*Work instruction*: Report back every line of the entries that contains "nearly", exactly as written.

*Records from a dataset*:

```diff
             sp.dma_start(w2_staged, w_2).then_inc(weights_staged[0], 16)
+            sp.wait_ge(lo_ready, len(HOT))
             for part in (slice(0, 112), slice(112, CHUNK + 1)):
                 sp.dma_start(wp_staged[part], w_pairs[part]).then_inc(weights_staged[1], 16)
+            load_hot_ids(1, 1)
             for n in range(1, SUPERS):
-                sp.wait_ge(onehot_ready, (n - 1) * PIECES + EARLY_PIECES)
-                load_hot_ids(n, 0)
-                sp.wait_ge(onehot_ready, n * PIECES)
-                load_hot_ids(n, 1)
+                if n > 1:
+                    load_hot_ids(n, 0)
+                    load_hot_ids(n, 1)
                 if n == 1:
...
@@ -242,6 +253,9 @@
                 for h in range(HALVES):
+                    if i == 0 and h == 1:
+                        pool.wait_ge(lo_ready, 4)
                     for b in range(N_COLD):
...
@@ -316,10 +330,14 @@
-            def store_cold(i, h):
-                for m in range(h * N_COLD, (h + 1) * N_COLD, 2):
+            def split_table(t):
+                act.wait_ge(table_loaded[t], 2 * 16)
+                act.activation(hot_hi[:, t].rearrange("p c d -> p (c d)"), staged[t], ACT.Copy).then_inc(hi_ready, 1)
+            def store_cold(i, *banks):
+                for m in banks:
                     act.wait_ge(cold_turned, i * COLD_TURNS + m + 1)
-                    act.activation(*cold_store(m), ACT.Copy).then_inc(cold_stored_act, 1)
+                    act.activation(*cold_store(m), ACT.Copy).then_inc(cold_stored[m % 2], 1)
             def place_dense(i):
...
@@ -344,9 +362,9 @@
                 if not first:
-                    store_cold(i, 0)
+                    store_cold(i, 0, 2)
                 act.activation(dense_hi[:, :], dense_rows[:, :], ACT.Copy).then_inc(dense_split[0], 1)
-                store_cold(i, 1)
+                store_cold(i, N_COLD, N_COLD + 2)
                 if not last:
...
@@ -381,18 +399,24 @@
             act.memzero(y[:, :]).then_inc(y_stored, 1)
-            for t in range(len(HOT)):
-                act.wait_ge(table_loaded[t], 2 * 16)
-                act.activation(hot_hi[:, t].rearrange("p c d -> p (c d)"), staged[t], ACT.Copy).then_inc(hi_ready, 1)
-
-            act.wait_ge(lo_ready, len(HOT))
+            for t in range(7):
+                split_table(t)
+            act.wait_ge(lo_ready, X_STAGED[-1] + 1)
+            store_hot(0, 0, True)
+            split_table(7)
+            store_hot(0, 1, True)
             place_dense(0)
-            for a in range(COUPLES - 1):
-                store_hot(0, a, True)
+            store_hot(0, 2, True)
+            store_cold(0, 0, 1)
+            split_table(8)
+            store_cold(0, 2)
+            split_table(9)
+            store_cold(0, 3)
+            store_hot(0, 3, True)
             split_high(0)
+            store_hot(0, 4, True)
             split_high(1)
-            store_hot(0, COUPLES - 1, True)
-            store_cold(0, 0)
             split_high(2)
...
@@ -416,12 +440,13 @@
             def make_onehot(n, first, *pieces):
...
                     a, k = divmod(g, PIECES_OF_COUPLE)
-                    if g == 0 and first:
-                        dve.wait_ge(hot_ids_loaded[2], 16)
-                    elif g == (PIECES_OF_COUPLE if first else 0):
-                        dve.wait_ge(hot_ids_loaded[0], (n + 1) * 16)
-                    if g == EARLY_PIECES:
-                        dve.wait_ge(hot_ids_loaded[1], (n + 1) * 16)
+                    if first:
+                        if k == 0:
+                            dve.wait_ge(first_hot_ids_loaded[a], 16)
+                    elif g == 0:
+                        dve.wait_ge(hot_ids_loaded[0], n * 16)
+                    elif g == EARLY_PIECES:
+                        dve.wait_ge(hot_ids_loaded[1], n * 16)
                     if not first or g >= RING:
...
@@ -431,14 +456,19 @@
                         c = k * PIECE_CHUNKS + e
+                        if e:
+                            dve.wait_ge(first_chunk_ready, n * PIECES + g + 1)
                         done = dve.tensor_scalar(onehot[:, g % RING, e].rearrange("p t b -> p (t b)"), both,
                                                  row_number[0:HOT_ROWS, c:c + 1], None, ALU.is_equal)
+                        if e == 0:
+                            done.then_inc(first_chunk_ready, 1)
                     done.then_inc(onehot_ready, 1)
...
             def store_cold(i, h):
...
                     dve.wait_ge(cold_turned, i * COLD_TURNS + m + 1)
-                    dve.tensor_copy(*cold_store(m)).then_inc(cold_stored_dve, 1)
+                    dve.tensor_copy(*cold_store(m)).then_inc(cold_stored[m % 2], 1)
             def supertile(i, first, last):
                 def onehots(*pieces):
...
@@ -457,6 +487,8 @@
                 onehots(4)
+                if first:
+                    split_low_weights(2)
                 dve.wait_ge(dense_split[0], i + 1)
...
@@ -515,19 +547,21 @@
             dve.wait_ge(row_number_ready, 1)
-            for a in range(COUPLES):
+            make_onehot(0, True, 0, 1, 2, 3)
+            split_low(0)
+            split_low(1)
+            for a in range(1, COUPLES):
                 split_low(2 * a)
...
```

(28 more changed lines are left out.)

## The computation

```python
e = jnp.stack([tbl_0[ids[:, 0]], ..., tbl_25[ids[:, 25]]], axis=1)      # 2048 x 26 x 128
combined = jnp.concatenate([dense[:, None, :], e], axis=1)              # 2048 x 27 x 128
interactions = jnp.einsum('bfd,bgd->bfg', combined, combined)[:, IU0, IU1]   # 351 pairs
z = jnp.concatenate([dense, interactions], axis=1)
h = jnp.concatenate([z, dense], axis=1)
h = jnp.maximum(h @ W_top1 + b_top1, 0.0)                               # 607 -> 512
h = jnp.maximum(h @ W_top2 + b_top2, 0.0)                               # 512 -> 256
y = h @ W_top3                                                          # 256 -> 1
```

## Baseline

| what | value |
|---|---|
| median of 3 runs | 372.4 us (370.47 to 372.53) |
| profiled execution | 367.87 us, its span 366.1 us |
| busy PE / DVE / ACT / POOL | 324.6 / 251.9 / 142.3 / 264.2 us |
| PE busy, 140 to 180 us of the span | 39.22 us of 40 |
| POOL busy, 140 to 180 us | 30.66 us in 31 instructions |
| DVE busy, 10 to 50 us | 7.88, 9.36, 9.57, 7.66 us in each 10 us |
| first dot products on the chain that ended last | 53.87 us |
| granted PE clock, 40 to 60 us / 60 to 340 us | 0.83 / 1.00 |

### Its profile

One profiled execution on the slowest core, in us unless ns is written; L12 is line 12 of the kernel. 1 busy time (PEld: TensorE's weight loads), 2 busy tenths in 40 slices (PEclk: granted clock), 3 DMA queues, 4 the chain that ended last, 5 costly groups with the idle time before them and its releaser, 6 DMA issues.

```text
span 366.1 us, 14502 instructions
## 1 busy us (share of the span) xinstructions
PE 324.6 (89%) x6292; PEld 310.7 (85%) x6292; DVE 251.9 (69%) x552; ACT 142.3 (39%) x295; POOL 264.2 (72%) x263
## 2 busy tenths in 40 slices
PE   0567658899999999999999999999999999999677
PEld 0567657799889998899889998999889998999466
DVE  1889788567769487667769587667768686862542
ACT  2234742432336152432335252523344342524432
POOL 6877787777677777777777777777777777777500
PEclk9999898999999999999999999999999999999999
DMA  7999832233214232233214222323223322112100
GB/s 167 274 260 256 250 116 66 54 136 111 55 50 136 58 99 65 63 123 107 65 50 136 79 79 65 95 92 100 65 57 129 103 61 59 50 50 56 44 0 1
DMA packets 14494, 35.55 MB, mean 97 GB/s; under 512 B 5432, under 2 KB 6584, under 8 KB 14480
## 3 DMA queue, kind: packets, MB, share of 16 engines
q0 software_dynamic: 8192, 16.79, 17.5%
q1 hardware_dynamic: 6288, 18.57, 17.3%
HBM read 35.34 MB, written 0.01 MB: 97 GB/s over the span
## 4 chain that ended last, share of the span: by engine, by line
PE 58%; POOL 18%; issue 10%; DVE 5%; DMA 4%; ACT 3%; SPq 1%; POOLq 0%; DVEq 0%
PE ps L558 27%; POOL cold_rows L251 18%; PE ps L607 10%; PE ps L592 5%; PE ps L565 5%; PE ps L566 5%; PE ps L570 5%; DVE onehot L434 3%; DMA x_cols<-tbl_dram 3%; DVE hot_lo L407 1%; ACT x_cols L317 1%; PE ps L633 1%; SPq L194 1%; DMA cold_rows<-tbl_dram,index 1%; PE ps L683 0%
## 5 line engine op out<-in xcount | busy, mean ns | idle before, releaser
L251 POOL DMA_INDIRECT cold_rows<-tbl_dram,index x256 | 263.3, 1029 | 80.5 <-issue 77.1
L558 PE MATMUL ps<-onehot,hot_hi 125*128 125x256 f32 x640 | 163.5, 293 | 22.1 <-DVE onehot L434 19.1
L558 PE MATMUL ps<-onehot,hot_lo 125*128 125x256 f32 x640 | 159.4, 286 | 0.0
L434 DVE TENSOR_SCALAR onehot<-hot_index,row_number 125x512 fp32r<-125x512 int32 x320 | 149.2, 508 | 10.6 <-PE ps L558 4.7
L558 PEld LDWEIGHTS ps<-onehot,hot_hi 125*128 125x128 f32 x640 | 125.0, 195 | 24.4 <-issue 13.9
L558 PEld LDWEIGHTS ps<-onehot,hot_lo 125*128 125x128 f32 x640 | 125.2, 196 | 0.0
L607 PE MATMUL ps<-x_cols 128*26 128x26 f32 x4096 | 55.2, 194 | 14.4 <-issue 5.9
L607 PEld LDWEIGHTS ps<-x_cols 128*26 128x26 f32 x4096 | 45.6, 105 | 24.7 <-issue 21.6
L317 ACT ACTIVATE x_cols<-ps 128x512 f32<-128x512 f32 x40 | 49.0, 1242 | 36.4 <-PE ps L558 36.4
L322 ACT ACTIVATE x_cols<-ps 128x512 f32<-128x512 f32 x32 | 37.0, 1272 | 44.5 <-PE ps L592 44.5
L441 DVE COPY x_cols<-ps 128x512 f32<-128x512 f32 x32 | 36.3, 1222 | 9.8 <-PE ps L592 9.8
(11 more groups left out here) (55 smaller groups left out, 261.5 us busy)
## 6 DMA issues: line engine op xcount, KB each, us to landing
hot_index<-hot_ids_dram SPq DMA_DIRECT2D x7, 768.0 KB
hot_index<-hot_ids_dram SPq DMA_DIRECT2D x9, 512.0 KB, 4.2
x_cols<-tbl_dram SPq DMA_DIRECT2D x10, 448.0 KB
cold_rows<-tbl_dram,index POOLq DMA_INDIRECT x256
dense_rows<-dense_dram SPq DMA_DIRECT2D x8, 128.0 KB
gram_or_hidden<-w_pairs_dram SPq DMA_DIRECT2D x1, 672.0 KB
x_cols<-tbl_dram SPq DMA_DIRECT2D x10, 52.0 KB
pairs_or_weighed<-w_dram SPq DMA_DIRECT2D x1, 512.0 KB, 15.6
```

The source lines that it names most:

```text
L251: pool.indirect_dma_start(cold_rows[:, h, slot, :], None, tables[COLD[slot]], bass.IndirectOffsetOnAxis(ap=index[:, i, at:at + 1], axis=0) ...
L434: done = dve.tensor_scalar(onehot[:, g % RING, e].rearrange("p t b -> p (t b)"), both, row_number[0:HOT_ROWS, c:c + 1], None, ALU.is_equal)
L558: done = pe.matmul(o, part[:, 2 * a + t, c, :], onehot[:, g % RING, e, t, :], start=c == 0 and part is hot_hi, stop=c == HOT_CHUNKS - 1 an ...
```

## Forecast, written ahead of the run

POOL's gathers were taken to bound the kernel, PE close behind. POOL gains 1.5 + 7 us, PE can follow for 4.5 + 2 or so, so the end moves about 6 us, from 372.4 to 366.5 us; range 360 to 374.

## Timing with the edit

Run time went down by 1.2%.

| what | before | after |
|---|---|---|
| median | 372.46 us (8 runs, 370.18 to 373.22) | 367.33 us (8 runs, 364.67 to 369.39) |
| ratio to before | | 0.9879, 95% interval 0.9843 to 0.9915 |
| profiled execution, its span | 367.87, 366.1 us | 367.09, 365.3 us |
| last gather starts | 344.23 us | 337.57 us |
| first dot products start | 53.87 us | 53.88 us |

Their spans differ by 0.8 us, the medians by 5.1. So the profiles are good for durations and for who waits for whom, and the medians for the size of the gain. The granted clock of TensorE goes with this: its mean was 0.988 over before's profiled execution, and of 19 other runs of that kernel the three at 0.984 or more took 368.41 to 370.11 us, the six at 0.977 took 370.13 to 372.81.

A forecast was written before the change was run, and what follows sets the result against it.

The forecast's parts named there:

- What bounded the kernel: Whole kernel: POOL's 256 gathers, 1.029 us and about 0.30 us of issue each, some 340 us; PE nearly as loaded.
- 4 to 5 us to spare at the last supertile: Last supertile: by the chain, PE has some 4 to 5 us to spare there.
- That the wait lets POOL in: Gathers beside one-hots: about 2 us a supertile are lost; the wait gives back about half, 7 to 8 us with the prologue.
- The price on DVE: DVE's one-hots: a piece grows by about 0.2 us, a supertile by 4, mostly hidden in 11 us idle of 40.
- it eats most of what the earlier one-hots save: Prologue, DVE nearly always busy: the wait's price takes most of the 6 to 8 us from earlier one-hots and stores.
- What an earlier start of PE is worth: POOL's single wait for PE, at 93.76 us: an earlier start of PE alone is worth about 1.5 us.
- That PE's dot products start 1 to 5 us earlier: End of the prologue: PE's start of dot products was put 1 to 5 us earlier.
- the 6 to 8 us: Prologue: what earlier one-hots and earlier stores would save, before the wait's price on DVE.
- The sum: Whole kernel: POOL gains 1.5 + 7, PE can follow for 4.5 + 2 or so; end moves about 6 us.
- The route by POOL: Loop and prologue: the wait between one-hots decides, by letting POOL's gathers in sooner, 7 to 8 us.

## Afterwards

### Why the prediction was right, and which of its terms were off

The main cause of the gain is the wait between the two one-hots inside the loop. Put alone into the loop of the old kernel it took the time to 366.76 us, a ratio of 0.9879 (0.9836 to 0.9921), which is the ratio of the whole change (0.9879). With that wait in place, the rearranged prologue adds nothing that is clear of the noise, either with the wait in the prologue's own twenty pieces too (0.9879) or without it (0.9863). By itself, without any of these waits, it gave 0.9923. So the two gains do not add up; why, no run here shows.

*Answer for this exercise*:
- What bounded the kernel: Whole kernel: POOL's 256 gathers, 1.029 us and about 0.30 us of issue each, some 340 us; PE nearly as loaded.
- it eats most of what the earlier one-hots save: Prologue, DVE nearly always busy: the wait's price takes most of the 6 to 8 us from earlier one-hots and stores.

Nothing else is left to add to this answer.